*** SUPPLIED ENTRIES ***

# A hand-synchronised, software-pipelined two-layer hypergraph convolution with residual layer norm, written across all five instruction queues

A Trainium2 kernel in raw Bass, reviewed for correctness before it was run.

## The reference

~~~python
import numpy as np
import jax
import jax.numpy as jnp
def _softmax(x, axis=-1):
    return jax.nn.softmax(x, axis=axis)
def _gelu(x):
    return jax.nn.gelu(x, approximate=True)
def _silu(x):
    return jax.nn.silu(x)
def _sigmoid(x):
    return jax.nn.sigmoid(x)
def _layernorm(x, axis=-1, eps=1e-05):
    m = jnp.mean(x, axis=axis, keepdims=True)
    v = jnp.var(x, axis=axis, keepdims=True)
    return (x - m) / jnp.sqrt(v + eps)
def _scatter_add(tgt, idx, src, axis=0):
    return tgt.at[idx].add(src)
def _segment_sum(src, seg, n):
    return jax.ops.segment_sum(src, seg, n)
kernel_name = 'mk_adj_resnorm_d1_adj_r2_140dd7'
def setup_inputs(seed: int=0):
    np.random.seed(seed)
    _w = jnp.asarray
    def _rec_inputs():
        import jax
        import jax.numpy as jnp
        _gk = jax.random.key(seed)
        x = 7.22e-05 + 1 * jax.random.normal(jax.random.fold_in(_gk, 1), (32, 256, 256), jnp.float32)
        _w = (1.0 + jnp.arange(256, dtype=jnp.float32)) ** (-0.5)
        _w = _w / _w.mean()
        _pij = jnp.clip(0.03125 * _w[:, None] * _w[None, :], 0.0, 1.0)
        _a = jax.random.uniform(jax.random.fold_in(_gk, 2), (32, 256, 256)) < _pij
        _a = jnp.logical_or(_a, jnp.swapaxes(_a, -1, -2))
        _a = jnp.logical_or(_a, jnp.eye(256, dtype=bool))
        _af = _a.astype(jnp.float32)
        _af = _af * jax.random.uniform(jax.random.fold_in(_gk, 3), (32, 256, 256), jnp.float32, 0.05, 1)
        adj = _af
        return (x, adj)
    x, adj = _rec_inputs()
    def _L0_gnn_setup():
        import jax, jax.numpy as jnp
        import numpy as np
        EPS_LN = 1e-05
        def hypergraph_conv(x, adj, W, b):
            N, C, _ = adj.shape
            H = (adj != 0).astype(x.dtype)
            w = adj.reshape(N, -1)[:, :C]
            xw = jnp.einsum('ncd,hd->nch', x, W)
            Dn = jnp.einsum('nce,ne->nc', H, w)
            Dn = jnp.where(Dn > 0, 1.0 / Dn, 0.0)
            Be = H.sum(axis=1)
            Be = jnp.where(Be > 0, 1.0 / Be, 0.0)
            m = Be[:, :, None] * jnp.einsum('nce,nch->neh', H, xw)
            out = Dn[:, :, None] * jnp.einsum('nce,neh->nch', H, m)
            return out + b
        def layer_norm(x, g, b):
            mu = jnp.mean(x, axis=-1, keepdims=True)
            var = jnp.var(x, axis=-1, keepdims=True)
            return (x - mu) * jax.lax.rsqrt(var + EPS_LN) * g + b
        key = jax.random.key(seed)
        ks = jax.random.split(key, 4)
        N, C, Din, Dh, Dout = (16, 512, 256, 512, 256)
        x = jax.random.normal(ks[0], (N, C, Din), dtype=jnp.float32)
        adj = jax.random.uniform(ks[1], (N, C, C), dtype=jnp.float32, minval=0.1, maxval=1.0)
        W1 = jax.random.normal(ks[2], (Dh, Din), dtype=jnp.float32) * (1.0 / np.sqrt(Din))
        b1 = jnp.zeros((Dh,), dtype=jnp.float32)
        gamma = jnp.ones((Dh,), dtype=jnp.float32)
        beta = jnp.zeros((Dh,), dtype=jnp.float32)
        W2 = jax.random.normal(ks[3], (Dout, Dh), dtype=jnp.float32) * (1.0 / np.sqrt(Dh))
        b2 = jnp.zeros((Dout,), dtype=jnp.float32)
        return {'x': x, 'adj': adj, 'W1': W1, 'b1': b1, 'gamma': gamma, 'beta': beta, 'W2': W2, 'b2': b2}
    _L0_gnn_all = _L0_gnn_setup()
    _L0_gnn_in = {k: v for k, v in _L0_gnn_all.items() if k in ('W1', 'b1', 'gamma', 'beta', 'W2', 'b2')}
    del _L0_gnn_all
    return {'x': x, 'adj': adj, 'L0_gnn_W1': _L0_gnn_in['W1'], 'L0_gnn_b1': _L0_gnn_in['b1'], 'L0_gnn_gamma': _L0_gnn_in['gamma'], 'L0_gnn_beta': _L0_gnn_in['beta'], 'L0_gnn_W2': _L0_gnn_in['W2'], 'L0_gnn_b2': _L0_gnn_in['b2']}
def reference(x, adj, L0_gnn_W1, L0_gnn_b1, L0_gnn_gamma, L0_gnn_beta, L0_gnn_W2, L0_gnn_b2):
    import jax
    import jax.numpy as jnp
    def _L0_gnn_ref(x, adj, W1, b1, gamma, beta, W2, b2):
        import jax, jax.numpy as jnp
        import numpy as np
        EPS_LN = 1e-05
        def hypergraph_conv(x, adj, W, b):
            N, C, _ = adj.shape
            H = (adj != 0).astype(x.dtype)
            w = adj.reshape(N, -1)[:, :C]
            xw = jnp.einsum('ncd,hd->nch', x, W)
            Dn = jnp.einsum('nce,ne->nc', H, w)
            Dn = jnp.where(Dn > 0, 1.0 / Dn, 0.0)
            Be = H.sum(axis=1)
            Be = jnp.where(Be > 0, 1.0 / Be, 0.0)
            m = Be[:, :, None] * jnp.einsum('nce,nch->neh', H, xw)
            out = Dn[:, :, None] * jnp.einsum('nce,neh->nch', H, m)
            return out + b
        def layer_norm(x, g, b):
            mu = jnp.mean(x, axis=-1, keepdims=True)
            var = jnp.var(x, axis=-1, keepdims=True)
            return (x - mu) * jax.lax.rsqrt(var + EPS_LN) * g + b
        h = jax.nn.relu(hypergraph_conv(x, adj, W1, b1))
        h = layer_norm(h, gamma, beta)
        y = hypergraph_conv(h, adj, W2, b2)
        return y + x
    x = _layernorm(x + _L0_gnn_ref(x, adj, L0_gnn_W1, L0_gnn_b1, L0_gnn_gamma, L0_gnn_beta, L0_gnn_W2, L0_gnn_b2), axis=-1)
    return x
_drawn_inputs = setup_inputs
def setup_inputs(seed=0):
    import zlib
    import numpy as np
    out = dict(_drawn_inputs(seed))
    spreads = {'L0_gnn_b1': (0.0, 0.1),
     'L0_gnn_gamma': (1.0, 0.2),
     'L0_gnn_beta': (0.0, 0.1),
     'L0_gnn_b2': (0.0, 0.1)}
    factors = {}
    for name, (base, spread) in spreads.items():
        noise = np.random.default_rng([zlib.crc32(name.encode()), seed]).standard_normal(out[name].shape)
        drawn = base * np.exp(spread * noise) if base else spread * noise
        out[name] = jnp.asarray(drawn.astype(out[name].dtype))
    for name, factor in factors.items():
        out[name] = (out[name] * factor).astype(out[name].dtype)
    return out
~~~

***

WHAT THIS TASK INVOLVES: Each line of the listing is to be reproduced verbatim.

SOLVED PROBLEM:
# A hand-synchronised, software-pipelined two-layer hypergraph convolution with residual layer norm, written across all five instruction queues

A Trainium2 kernel in raw Bass, reviewed for correctness before it was run.

## The reference

~~~python
import numpy as np
import jax
import jax.numpy as jnp
def _softmax(x, axis=-1):
    return jax.nn.softmax(x, axis=axis)
def _gelu(x):
    return jax.nn.gelu(x, approximate=True)
def _silu(x):
    return jax.nn.silu(x)
def _sigmoid(x):
    return jax.nn.sigmoid(x)
def _layernorm(x, axis=-1, eps=1e-05):
    m = jnp.mean(x, axis=axis, keepdims=True)
    v = jnp.var(x, axis=axis, keepdims=True)
    return (x - m) / jnp.sqrt(v + eps)
def _scatter_add(tgt, idx, src, axis=0):
    return tgt.at[idx].add(src)
def _segment_sum(src, seg, n):
    return jax.ops.segment_sum(src, seg, n)
kernel_name = 'mk_adj_resnorm_d1_adj_r2_140dd7'
def setup_inputs(seed: int=0):
    np.random.seed(seed)
    _w = jnp.asarray
    def _rec_inputs():
        import jax
        import jax.numpy as jnp
        _gk = jax.random.key(seed)
        x = 7.22e-05 + 1 * jax.random.normal(jax.random.fold_in(_gk, 1), (32, 256, 256), jnp.float32)
        _w = (1.0 + jnp.arange(256, dtype=jnp.float32)) ** (-0.5)
        _w = _w / _w.mean()
        _pij = jnp.clip(0.03125 * _w[:, None] * _w[None, :], 0.0, 1.0)
        _a = jax.random.uniform(jax.random.fold_in(_gk, 2), (32, 256, 256)) < _pij
        _a = jnp.logical_or(_a, jnp.swapaxes(_a, -1, -2))
        _a = jnp.logical_or(_a, jnp.eye(256, dtype=bool))
        _af = _a.astype(jnp.float32)
        _af = _af * jax.random.uniform(jax.random.fold_in(_gk, 3), (32, 256, 256), jnp.float32, 0.05, 1)
        adj = _af
        return (x, adj)
    x, adj = _rec_inputs()
    def _L0_gnn_setup():
        import jax, jax.numpy as jnp
        import numpy as np
        EPS_LN = 1e-05
        def hypergraph_conv(x, adj, W, b):
            N, C, _ = adj.shape
            H = (adj != 0).astype(x.dtype)
            w = adj.reshape(N, -1)[:, :C]
            xw = jnp.einsum('ncd,hd->nch', x, W)
            Dn = jnp.einsum('nce,ne->nc', H, w)
            Dn = jnp.where(Dn > 0, 1.0 / Dn, 0.0)
            Be = H.sum(axis=1)
            Be = jnp.where(Be > 0, 1.0 / Be, 0.0)
            m = Be[:, :, None] * jnp.einsum('nce,nch->neh', H, xw)
            out = Dn[:, :, None] * jnp.einsum('nce,neh->nch', H, m)
            return out + b
        def layer_norm(x, g, b):
            mu = jnp.mean(x, axis=-1, keepdims=True)
            var = jnp.var(x, axis=-1, keepdims=True)
            return (x - mu) * jax.lax.rsqrt(var + EPS_LN) * g + b
        key = jax.random.key(seed)
        ks = jax.random.split(key, 4)
        N, C, Din, Dh, Dout = (16, 512, 256, 512, 256)
        x = jax.random.normal(ks[0], (N, C, Din), dtype=jnp.float32)
        adj = jax.random.uniform(ks[1], (N, C, C), dtype=jnp.float32, minval=0.1, maxval=1.0)
        W1 = jax.random.normal(ks[2], (Dh, Din), dtype=jnp.float32) * (1.0 / np.sqrt(Din))
        b1 = jnp.zeros((Dh,), dtype=jnp.float32)
        gamma = jnp.ones((Dh,), dtype=jnp.float32)
        beta = jnp.zeros((Dh,), dtype=jnp.float32)
        W2 = jax.random.normal(ks[3], (Dout, Dh), dtype=jnp.float32) * (1.0 / np.sqrt(Dh))
        b2 = jnp.zeros((Dout,), dtype=jnp.float32)
        return {'x': x, 'adj': adj, 'W1': W1, 'b1': b1, 'gamma': gamma, 'beta': beta, 'W2': W2, 'b2': b2}
    _L0_gnn_all = _L0_gnn_setup()
    _L0_gnn_in = {k: v for k, v in _L0_gnn_all.items() if k in ('W1', 'b1', 'gamma', 'beta', 'W2', 'b2')}
    del _L0_gnn_all
    return {'x': x, 'adj': adj, 'L0_gnn_W1': _L0_gnn_in['W1'], 'L0_gnn_b1': _L0_gnn_in['b1'], 'L0_gnn_gamma': _L0_gnn_in['gamma'], 'L0_gnn_beta': _L0_gnn_in['beta'], 'L0_gnn_W2': _L0_gnn_in['W2'], 'L0_gnn_b2': _L0_gnn_in['b2']}
def reference(x, adj, L0_gnn_W1, L0_gnn_b1, L0_gnn_gamma, L0_gnn_beta, L0_gnn_W2, L0_gnn_b2):
    import jax
    import jax.numpy as jnp
    def _L0_gnn_ref(x, adj, W1, b1, gamma, beta, W2, b2):
        import jax, jax.numpy as jnp
        import numpy as np
        EPS_LN = 1e-05
        def hypergraph_conv(x, adj, W, b):
            N, C, _ = adj.shape
            H = (adj != 0).astype(x.dtype)
            w = adj.reshape(N, -1)[:, :C]
            xw = jnp.einsum('ncd,hd->nch', x, W)
            Dn = jnp.einsum('nce,ne->nc', H, w)
            Dn = jnp.where(Dn > 0, 1.0 / Dn, 0.0)
            Be = H.sum(axis=1)
            Be = jnp.where(Be > 0, 1.0 / Be, 0.0)
            m = Be[:, :, None] * jnp.einsum('nce,nch->neh', H, xw)
            out = Dn[:, :, None] * jnp.einsum('nce,neh->nch', H, m)
            return out + b
        def layer_norm(x, g, b):
            mu = jnp.mean(x, axis=-1, keepdims=True)
            var = jnp.var(x, axis=-1, keepdims=True)
            return (x - mu) * jax.lax.rsqrt(var + EPS_LN) * g + b
        h = jax.nn.relu(hypergraph_conv(x, adj, W1, b1))
        h = layer_norm(h, gamma, beta)
        y = hypergraph_conv(h, adj, W2, b2)
        return y + x
    x = _layernorm(x + _L0_gnn_ref(x, adj, L0_gnn_W1, L0_gnn_b1, L0_gnn_gamma, L0_gnn_beta, L0_gnn_W2, L0_gnn_b2), axis=-1)
    return x
_drawn_inputs = setup_inputs
def setup_inputs(seed=0):
    import zlib
    import numpy as np
    out = dict(_drawn_inputs(seed))
    spreads = {'L0_gnn_b1': (0.0, 0.1),
     'L0_gnn_gamma': (1.0, 0.2),
     'L0_gnn_beta': (0.0, 0.1),
     'L0_gnn_b2': (0.0, 0.1)}
    factors = {}
    for name, (base, spread) in spreads.items():
        noise = np.random.default_rng([zlib.crc32(name.encode()), seed]).standard_normal(out[name].shape)
        drawn = base * np.exp(spread * noise) if base else spread * noise
        out[name] = jnp.asarray(drawn.astype(out[name].dtype))
    for name, factor in factors.items():
        out[name] = (out[name] * factor).astype(out[name].dtype)
    return out
~~~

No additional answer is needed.